On 3 Sep 2010 22:06, "Rinat Abdullin" <rinat.a...@gmail.com> wrote:

True. However DTCs are not requirement for the CQRS (esp. with event sourcing). Besides, they are evil for the systems leveraging cloud computing scalability.

Are there any other possible problems?

Best regards,

Rinat

On Sat, Sep 4, 2010 at 3:00 AM, Udi Dahan <thesoftwa...@gmail.com> wrote:
>

> Problem with...

[Rinat Abdullin]

Udi, what about much simpler scenario, when event storage is the actual queue? 2PC problems are completely avoided as long as the underlying persistence provides atomic writes.

We don't even need any transactions here.

[Rinat Abdullin]

Yep. I absolutely agree on this one (publishing events after they have been persisted).

Did your spike deal with handler failures and/or sagas?

[Neil Robbins]

No, it was a simple little plaything :) Will probably come back to it before long though.

Have a look at this: http://github.com/machine/machine.mta/tree/master/Source/

I see it now has NServiceBus integration too, though I haven't tried it. The code should have useful pointers though, such as it's saga related classes.

[Rinat Abdullin]

Yes, this project is exactly the thing I've bookmarked earlier today, while Googling for AMQP+CQRS. 

Yet this codebase seems to be really complex, coupled, relational and transactional (probably like with any other .NET ESB that references System.Transactions). I just have this weird gut feeling that everything could and should be much simpler.

[Udi Dahan]

Scott,

 

Happy to hear that, however from the RabbitMQ guys I got a different answer, included below:

 

*

-----Original Message-----

From: Michael Bridgen [mailto:mi...@rabbitmq.com]

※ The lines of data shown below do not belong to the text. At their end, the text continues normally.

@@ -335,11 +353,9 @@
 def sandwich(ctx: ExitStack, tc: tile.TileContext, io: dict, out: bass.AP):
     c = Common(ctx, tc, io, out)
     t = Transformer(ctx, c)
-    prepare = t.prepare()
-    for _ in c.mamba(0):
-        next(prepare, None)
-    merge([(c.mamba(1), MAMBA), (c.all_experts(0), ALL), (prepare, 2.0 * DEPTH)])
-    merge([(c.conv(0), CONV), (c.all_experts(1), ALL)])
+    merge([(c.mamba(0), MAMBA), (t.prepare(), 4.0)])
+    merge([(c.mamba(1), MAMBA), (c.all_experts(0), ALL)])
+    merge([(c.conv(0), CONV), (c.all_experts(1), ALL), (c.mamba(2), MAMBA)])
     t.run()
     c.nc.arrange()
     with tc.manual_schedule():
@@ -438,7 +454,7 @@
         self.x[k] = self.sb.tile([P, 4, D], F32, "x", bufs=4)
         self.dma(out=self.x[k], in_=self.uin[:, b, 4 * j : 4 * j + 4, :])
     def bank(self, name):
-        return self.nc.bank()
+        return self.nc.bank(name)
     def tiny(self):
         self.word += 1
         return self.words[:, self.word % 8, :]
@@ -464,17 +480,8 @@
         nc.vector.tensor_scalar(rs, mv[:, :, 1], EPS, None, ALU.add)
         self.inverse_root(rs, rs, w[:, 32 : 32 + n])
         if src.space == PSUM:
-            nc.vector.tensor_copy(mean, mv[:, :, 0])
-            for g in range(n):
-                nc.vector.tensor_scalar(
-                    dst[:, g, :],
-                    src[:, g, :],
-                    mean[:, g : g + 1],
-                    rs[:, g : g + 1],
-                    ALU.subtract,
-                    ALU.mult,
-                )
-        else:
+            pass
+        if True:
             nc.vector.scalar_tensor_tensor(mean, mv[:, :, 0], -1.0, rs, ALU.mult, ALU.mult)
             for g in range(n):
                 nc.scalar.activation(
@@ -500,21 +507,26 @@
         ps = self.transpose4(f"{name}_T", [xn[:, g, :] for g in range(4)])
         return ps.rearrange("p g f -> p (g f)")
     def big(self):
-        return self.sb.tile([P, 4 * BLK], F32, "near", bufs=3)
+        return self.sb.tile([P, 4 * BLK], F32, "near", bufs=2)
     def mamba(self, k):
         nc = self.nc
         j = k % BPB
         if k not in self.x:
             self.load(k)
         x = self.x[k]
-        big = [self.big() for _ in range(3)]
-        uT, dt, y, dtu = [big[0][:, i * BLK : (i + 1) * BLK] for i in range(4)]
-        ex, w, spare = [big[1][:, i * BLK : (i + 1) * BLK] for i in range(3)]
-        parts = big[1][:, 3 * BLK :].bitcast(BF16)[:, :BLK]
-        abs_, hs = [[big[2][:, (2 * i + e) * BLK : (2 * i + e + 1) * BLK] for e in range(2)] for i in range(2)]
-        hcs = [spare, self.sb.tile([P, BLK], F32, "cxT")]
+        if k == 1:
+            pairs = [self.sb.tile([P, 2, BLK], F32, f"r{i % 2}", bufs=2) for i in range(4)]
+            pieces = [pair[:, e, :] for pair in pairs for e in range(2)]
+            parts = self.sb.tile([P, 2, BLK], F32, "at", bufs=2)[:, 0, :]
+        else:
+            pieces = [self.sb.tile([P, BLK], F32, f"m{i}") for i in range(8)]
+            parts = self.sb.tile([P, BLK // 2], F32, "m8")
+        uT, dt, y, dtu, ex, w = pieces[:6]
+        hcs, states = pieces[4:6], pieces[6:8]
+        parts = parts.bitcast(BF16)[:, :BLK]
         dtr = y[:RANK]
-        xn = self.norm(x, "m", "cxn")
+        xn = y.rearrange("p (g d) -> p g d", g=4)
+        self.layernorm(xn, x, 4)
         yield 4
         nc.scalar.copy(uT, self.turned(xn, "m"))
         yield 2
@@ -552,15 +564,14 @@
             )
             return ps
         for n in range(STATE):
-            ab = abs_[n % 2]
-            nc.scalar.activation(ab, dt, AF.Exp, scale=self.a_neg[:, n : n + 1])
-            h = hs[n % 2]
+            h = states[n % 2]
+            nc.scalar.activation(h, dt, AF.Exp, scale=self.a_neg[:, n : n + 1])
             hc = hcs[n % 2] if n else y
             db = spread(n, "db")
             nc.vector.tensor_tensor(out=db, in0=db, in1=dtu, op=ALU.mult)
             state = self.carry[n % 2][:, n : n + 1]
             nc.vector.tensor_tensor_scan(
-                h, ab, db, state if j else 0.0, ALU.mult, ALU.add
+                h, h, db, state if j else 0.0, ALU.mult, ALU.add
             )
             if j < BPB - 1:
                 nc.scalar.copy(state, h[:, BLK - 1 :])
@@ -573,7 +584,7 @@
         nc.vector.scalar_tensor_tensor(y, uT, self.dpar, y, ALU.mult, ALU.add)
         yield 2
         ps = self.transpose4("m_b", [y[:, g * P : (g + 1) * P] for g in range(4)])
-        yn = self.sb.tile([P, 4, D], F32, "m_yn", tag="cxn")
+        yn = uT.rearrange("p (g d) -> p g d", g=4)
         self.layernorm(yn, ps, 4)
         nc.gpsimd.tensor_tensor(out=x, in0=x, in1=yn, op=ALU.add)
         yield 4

Sent: Tuesday, July 20, 2010 2:22 PM

To: em...@UdiDahan.com

Cc: rabbitmq...@lists.rabbitmq.com

Subject: Re: [rabbitmq-discuss] Integrating NServiceBus and RabbitMQ

 

Hi Udi,

 

> I've been hearing from many of my clients of the desire to use

> NServiceBus (an open source .NET service bus) on Linux by using Mono.

> 

> The thing missing is that MSMQ (the default transport used by

> NServiceBus) isn't available on Linux (duh :-) )

> 

> 

> 

> In terms of high availability and transactional support, I think that

> RabbitMQ is the best option for enabling the above.

> 

> The thing is if there are certain APIs that should (or should not) be

> used for working with RabbitMQ in "federated mode" - no central broker.

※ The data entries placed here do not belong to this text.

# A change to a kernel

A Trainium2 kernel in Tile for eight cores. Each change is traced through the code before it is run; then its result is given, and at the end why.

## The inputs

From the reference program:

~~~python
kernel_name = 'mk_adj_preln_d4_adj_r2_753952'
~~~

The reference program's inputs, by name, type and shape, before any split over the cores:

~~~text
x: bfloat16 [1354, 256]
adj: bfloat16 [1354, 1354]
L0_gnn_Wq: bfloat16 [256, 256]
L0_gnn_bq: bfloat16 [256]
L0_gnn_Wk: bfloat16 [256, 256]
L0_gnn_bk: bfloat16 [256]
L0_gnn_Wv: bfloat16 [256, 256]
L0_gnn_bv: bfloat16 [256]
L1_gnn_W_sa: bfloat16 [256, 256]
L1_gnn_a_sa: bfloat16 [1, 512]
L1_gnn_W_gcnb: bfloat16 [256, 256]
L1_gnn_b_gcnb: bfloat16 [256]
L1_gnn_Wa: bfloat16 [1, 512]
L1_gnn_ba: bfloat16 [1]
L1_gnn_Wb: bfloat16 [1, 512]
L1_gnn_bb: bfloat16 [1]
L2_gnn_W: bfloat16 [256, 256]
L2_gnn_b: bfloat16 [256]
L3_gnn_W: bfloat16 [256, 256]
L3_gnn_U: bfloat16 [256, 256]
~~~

> Also, is there anything special that needs to be done to flow

> transactions from the application level into RabbitMQ and enlisting it

> into distributed transactions?

 

On the surface of things, I too would expect RabbitMQ to be suitable for

backing a message bus; and, RabbitMQ is already used in Mono for messaging:

http://www.mono-project.com/SystemMessaging

 

That may be enough for what you want to do -- I don't know the .NET APIs

well enough to judge.

 

 From your description, though, it looks like NServiceBus's design has

assumptions about the transport that would make your intended use difficult.

 

RabbitMQ is designed to be a central broker, in that its model is fitted

to AMQP, which is a client-broker protocol.  Addresses are scoped to the

broker.

 

The MSMQ model, as I understand it, is that the queues are local

transmission buffers, and addressing is global.

 

It would take some work to implement the MSMQ model with the AMQP model.

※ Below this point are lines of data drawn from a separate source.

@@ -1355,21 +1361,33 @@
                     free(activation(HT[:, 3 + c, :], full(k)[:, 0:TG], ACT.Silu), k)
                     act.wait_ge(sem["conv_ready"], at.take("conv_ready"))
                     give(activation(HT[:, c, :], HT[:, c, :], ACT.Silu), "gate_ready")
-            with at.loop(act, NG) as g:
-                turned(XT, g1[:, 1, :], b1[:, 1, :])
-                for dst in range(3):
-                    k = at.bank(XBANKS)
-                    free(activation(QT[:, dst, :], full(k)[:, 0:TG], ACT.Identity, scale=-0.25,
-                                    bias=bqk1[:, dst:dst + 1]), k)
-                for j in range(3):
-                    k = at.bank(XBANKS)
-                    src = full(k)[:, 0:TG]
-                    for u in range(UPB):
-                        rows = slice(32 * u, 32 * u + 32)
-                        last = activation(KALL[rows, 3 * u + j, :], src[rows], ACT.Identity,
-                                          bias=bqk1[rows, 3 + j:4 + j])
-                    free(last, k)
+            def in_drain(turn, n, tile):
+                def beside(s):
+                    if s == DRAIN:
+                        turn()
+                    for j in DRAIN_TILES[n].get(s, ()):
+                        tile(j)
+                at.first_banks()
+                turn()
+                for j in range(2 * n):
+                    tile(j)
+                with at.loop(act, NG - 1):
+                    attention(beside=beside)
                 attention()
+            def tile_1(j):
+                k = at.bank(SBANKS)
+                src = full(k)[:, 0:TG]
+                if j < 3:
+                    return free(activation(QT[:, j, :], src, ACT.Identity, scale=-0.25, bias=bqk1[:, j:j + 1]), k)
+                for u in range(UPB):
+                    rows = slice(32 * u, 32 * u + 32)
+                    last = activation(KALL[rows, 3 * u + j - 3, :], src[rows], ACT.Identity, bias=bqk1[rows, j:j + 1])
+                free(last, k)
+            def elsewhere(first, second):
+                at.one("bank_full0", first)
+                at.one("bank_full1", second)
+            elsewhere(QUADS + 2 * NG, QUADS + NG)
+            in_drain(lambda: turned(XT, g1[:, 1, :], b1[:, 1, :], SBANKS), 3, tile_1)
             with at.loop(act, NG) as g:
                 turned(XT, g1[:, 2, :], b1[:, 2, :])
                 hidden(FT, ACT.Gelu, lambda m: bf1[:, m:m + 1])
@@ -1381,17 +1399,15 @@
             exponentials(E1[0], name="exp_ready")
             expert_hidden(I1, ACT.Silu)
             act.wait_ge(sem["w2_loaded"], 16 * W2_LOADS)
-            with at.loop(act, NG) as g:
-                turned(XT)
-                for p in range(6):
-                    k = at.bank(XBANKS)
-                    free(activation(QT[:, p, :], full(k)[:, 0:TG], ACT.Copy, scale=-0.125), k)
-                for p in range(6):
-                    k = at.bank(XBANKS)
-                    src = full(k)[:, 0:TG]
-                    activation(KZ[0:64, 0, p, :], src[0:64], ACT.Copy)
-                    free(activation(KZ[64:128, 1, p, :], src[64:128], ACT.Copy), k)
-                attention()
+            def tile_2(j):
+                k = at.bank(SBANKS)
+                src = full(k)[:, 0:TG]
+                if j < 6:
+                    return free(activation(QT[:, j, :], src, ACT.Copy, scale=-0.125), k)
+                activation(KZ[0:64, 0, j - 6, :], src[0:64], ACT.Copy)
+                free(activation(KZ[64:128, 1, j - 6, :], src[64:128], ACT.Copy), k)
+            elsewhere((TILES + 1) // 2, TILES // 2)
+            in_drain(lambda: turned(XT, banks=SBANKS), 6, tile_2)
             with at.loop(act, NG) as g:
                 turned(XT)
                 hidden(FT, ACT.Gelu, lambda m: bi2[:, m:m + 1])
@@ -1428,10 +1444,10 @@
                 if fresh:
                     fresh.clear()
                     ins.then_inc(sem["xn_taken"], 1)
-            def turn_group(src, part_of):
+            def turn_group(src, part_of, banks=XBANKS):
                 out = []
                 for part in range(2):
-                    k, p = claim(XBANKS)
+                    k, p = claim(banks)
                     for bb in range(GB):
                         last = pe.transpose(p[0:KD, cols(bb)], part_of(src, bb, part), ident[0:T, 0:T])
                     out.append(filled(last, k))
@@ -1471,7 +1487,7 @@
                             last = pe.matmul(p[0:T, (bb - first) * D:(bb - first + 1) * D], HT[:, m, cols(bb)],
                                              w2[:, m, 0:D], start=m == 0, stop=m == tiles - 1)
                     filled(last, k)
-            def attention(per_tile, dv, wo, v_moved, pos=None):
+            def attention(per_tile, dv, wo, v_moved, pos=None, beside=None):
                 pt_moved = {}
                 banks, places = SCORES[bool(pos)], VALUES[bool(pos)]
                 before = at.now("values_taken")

 In particular I would guess it can't be accomplished without adapting

the broker (e.g., with a plugin) or at least out-of-band communication

between clients, which would rather undermine the effort.

 

We are looking into models of federation, so I'll keep this use case in

mind.

 

With regard to distributed transactions, RabbitMQ doesn't support them.

 If I recall, they were mentioned but not specified in AMQP 0-8, and

the mention removed in AMQP 0-9-1.  RabbitMQ does support local

transactions, scoped to channels.  But again, I think it would require

modification (and probably substantial development) to support

distributed transactions.

 

 

Regards,

Michael

*

 

-- Udi Dahan

 

From: ddd...@googlegroups.com [mailto:ddd...@googlegroups.com] On Behalf Of Scott Reynolds

Sent: Saturday, September 04, 2010 12:31 AM
To: ddd...@googlegroups.com

[Scott Reynolds]

Thanks udi. I wouldn't be using the rabbit mq client thats the difference I guess. There's a qpid c# client. 

[Udi Dahan]

Then it sounds like Qpid would be a good candidate for an NServiceBus transport - probably won't be able to get it in to the coming 2.5 version, but the 3.0 timeframe definitely looks doable.

 

Cheers,

[Udi Dahan]

As long as the queue that you receive the messages from, and the queue where you're storing the data can be enlisted into the same transaction, then that should be fine - but double-check. Try killing your process mid-way through and see what happens.

 

Cheers,

[Rinat Abdullin]

Udi, that's true if you rely on the classical transactional model.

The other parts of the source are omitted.